• TASK ITEM
Nothing but the lines from the one containing "- The strongest" through the one containing "terms were off.**", both included, should be given again, each exactly as written below.

[Recorded data]
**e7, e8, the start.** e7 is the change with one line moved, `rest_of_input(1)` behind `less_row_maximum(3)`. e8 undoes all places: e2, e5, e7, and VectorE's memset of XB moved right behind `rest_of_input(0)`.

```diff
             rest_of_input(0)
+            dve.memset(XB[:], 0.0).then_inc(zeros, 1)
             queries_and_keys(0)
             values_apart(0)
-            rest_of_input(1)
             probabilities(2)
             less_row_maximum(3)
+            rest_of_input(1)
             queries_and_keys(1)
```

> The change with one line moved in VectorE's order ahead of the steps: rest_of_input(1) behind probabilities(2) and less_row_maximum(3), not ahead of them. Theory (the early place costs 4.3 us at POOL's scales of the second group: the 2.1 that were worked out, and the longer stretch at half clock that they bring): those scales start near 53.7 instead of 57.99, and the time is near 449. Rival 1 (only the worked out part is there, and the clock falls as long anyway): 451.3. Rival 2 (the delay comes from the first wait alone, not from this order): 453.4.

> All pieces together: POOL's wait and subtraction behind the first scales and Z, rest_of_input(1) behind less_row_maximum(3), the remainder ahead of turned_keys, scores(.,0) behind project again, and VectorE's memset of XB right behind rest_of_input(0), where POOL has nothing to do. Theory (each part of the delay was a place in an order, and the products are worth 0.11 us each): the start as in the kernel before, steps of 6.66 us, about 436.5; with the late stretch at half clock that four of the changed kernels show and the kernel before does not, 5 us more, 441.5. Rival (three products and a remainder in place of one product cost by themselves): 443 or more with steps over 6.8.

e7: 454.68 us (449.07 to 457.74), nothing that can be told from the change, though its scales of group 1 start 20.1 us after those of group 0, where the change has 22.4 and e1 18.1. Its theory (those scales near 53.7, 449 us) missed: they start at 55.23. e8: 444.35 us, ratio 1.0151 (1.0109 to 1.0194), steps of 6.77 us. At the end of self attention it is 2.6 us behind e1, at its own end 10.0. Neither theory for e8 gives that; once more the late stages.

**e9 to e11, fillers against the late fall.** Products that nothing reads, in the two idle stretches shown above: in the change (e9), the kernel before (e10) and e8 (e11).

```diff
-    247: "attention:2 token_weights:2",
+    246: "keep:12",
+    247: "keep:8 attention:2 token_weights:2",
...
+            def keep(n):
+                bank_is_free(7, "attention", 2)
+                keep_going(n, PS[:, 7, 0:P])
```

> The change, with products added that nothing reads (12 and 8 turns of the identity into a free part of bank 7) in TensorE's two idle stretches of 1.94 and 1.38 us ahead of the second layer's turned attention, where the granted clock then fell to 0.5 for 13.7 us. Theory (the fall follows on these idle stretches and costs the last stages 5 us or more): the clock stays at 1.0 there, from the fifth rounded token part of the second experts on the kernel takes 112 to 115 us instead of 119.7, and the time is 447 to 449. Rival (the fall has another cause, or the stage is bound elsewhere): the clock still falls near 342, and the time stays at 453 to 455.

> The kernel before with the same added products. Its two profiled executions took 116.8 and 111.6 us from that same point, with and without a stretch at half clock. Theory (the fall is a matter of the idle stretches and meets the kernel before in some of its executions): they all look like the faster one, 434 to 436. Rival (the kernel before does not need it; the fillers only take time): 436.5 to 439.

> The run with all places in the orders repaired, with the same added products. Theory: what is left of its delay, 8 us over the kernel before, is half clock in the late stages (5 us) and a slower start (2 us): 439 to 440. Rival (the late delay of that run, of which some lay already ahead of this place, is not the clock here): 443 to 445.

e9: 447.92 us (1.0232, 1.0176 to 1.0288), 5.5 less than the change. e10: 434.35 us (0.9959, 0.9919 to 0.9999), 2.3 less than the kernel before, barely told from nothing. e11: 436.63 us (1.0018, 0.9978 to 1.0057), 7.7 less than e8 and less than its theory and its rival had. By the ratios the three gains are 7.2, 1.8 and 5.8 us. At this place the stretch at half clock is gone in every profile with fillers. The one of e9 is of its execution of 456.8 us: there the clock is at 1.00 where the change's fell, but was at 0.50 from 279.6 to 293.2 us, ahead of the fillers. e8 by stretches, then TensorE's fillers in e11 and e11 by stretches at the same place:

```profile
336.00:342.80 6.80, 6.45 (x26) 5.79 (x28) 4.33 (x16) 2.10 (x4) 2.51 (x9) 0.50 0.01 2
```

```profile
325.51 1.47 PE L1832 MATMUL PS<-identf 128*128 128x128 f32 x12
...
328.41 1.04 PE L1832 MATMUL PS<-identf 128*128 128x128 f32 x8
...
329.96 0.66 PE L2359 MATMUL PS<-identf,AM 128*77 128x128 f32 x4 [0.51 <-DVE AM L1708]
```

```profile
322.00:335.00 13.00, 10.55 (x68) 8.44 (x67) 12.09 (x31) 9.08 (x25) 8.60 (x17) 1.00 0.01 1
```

...

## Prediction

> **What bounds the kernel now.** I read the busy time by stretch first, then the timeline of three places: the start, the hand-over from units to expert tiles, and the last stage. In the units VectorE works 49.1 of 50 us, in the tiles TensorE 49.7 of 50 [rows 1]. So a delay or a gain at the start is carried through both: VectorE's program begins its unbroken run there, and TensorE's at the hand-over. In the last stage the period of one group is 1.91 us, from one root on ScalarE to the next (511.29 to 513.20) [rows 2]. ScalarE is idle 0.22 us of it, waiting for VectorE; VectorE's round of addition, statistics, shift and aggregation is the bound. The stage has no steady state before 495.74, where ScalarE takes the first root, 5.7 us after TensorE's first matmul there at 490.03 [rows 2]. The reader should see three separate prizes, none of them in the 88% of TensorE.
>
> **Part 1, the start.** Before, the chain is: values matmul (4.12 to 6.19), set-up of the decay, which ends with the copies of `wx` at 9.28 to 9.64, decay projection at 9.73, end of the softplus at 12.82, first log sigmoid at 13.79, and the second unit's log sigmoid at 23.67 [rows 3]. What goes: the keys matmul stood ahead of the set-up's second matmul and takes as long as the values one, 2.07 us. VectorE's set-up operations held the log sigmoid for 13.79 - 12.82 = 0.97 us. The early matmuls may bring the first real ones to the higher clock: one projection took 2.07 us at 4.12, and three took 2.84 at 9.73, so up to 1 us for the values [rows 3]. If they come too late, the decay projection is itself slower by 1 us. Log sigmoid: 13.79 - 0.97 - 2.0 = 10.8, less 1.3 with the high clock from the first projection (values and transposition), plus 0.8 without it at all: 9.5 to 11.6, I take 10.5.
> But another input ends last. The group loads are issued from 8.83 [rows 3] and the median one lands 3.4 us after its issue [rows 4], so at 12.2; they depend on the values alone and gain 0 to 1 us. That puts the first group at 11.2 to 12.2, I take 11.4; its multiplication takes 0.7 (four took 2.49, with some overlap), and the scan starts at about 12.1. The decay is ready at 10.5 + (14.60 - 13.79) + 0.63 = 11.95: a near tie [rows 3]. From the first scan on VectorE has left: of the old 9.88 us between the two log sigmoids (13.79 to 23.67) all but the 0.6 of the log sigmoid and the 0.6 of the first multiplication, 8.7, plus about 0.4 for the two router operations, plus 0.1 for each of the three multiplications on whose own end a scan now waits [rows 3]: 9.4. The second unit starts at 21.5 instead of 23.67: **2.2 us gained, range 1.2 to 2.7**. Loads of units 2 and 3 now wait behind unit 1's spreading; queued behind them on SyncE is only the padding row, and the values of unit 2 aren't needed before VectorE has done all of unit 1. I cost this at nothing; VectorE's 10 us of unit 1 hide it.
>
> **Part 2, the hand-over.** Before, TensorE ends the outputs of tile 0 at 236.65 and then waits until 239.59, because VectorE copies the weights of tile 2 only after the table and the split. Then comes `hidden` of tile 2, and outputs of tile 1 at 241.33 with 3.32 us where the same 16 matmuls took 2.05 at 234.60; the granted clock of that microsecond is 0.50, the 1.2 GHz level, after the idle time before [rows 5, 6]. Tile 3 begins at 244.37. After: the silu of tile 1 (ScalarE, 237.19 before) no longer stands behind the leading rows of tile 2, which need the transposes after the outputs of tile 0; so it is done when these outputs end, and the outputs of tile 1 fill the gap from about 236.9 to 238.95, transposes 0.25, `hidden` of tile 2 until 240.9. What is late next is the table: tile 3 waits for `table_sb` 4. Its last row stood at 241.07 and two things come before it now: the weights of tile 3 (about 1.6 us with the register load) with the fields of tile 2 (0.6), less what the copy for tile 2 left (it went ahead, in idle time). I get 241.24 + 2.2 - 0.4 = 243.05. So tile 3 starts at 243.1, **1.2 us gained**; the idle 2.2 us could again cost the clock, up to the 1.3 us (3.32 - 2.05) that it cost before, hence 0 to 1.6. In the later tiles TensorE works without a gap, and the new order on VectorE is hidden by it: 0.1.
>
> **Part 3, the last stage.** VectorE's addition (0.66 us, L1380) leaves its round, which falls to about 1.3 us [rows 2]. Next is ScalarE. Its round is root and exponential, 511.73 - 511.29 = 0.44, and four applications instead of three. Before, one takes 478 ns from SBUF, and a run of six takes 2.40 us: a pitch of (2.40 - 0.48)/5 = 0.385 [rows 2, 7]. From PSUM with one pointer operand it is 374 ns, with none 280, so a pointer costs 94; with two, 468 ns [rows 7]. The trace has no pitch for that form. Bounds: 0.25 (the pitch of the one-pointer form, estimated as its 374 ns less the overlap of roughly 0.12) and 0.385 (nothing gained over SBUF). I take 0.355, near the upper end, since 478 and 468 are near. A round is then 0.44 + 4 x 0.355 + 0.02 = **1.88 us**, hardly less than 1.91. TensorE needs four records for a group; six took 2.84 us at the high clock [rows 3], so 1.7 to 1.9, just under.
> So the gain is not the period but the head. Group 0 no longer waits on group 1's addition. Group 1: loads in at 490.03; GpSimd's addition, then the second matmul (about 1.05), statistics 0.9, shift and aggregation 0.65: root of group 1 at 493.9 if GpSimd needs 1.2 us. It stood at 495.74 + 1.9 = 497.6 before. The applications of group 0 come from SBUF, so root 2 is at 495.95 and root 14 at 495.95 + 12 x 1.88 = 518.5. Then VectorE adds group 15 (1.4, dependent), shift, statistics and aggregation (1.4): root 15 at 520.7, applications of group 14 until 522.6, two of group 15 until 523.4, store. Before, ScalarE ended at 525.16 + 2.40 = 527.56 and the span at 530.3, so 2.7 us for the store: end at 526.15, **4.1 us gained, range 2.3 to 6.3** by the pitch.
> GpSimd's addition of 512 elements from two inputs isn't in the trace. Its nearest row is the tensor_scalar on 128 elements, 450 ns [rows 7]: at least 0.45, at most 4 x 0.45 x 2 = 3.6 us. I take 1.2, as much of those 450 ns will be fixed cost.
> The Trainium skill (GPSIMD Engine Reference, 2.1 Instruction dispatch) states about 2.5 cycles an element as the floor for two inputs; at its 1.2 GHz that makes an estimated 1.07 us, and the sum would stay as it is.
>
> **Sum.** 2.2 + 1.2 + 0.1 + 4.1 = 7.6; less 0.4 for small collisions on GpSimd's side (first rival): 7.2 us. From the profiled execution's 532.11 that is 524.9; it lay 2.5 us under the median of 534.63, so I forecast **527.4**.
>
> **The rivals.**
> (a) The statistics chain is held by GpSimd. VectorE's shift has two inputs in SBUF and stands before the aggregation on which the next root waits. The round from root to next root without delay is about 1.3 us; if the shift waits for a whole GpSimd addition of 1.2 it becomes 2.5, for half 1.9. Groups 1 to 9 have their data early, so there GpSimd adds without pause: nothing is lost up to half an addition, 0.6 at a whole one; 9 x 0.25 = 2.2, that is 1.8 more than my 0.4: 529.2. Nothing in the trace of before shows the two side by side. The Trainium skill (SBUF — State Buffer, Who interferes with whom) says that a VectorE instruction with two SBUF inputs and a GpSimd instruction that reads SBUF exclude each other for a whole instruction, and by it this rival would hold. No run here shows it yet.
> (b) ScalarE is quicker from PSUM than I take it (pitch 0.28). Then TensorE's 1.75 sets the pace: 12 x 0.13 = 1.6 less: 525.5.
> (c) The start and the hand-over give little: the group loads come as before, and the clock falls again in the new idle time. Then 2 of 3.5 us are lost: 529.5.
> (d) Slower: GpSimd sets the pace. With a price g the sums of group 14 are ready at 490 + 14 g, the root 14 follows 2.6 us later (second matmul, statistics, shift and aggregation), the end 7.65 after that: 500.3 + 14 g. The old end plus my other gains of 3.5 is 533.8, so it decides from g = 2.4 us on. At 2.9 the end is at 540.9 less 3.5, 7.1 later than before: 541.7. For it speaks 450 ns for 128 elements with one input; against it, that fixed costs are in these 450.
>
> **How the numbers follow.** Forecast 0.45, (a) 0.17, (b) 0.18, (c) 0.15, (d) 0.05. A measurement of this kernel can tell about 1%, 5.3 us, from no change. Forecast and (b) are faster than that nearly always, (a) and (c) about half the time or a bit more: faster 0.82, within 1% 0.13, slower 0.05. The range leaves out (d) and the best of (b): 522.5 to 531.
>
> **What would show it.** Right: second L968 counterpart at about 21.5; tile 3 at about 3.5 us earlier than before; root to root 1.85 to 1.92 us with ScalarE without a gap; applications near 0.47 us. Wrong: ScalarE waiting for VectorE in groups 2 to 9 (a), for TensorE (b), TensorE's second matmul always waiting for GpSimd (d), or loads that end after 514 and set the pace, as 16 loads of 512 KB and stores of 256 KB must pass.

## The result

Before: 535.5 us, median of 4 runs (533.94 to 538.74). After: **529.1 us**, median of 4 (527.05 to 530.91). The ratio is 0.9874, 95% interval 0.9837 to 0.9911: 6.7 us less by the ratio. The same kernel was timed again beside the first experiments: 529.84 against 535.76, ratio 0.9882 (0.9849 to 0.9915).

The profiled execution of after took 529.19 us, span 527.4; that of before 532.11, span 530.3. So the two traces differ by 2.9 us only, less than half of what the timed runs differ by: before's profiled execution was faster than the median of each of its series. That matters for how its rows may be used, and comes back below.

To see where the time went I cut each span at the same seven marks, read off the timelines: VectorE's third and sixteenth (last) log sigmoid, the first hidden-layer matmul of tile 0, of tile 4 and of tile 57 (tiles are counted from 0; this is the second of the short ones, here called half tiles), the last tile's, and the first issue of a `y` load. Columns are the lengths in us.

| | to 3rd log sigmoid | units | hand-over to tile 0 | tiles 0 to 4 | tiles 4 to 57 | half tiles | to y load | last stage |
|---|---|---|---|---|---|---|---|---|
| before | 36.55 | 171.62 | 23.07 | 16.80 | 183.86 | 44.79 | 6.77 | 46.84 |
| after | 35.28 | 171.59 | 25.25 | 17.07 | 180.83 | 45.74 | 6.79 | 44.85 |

...

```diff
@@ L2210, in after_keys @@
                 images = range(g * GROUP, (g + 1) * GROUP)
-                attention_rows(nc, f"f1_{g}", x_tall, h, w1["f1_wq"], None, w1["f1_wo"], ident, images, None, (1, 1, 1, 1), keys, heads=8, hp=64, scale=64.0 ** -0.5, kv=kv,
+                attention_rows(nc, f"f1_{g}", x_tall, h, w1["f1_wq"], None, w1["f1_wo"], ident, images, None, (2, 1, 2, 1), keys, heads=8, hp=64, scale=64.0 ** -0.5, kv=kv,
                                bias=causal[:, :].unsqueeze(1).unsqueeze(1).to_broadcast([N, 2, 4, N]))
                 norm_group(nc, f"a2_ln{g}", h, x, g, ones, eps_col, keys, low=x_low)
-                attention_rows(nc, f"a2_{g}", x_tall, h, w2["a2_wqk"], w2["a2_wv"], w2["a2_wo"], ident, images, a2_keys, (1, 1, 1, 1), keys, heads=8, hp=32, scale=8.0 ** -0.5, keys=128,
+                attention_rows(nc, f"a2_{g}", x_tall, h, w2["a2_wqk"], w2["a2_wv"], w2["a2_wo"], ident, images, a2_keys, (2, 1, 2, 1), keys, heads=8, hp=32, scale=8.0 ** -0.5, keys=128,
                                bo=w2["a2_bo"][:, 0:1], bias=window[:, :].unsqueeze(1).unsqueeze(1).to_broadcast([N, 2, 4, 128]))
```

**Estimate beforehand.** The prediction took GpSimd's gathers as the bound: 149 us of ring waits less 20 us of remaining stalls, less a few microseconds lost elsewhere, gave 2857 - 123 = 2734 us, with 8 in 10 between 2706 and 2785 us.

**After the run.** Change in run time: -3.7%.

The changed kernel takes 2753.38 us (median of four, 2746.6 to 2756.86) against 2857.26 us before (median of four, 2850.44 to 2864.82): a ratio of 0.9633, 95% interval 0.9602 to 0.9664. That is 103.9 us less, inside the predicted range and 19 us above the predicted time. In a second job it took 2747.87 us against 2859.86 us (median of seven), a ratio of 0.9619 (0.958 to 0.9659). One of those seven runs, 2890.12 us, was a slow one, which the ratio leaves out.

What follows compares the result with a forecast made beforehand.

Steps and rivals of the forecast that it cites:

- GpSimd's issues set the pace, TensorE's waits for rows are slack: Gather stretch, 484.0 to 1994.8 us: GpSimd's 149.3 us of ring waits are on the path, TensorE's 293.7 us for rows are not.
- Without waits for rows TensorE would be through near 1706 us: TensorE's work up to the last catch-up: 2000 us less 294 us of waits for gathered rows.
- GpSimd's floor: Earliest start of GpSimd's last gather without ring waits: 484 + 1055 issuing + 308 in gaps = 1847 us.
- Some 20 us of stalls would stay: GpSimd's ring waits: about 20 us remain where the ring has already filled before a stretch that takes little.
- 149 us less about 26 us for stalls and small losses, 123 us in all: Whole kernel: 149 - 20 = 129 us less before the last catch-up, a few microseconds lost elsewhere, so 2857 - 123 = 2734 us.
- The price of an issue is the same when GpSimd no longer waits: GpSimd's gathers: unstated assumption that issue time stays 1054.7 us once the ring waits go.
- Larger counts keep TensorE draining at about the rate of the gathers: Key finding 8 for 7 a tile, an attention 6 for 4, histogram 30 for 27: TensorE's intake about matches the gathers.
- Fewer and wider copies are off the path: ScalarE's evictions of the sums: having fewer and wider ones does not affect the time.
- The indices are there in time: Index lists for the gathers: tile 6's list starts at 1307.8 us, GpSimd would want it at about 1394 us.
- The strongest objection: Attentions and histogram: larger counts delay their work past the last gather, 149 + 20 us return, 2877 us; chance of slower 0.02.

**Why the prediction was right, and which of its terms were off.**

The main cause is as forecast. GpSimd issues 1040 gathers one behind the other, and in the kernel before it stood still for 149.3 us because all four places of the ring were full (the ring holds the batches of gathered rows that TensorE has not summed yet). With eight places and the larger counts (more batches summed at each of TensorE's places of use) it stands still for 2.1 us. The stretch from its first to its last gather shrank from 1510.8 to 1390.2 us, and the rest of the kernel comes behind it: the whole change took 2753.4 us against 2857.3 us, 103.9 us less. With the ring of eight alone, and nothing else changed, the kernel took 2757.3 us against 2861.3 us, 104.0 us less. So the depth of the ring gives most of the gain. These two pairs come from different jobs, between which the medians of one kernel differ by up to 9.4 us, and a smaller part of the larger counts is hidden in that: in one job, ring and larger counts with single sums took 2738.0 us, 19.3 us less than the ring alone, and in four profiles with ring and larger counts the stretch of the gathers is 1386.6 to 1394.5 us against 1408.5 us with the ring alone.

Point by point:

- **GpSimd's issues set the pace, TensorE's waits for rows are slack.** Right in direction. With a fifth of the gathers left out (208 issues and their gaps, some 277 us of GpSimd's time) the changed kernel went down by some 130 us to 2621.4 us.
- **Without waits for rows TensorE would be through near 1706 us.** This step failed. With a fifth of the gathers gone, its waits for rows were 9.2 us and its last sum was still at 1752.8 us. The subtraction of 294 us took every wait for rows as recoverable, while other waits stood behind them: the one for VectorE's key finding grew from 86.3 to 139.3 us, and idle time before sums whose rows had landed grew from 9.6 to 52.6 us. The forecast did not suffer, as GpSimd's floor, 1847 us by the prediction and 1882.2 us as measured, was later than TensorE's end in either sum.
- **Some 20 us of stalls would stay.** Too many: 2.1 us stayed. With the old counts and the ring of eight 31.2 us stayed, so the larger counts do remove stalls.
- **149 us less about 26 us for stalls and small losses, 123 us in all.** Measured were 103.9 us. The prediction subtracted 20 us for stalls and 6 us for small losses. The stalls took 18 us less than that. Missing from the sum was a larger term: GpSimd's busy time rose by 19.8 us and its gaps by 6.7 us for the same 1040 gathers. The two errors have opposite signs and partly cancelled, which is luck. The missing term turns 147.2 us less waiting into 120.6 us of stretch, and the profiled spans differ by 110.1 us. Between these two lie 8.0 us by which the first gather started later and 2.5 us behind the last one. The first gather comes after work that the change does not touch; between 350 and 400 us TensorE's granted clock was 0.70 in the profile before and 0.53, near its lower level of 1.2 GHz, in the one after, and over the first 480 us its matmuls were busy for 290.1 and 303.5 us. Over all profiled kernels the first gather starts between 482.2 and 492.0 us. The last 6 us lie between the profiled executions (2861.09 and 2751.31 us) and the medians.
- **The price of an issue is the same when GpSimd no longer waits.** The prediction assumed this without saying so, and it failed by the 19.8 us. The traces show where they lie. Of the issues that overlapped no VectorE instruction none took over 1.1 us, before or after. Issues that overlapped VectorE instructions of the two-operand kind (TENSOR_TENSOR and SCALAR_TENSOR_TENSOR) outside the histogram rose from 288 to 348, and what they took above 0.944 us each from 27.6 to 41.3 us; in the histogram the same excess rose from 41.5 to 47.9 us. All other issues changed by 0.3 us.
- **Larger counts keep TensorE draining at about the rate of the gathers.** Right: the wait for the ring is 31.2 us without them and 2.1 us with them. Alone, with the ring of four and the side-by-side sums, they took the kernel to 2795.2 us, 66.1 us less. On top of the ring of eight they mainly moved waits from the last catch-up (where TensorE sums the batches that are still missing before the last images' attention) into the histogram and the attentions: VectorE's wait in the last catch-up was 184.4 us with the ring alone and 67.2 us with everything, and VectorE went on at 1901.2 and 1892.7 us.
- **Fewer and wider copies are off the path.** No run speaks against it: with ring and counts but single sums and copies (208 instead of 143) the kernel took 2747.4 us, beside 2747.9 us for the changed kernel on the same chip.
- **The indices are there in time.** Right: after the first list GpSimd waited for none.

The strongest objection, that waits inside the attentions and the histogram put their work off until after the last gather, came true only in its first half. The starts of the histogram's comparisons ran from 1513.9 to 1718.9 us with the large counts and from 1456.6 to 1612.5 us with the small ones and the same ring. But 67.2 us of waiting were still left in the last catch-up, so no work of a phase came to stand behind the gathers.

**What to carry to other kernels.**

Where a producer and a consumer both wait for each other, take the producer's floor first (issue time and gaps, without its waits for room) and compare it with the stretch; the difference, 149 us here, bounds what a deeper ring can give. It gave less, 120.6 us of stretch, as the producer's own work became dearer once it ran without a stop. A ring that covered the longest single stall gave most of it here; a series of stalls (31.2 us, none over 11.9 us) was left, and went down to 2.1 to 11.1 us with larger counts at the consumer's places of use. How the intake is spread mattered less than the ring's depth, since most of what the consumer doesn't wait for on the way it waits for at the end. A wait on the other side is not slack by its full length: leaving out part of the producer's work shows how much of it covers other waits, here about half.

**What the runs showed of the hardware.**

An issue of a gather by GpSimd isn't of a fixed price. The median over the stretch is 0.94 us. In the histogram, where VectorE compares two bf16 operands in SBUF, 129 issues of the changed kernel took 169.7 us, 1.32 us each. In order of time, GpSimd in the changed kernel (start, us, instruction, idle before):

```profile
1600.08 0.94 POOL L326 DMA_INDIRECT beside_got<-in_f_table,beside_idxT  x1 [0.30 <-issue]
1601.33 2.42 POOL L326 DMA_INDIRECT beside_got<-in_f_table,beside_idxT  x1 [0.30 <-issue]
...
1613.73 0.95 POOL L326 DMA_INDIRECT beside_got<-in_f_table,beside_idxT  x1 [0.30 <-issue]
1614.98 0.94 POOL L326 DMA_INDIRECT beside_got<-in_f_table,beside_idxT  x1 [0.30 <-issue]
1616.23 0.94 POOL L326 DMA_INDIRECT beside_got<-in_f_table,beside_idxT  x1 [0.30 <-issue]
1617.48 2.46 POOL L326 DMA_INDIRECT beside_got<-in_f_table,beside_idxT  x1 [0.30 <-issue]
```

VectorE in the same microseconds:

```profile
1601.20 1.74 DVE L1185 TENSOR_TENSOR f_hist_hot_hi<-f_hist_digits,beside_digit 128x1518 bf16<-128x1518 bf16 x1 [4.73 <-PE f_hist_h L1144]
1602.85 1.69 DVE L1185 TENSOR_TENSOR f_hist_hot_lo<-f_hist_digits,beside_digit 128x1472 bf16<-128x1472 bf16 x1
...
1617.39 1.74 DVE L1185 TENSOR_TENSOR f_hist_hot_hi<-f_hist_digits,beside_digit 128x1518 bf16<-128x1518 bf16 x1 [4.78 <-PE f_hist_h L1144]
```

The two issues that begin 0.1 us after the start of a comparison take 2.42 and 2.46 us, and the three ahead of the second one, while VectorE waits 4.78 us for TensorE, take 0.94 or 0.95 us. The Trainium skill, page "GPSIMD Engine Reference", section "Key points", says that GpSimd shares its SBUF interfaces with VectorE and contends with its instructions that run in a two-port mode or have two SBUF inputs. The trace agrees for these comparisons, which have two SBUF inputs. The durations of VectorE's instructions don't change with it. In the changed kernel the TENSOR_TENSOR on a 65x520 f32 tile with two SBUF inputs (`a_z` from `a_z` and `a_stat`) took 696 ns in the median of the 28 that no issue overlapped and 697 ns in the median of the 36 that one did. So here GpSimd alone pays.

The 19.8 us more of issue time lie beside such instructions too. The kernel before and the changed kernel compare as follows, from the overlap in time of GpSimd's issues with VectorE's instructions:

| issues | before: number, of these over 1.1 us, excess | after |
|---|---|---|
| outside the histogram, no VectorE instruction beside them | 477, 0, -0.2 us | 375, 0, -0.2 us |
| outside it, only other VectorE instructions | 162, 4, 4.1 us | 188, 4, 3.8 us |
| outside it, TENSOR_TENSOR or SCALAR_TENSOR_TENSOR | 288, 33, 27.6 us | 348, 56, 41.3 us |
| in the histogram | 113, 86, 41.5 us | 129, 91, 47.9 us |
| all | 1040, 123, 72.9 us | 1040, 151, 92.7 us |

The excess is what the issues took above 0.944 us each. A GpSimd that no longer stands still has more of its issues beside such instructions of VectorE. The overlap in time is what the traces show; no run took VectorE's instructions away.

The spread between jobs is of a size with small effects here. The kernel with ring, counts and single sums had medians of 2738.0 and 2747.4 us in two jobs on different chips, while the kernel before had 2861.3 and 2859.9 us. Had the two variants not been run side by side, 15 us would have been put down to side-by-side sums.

• OUTPUT BELOW
- The strongest objection: Attentions and histogram: larger counts delay their work past the last gather, 149 + 20 us return, 2877 us; chance of slower 0.02.

**Why the prediction was right, and which of its terms were off.**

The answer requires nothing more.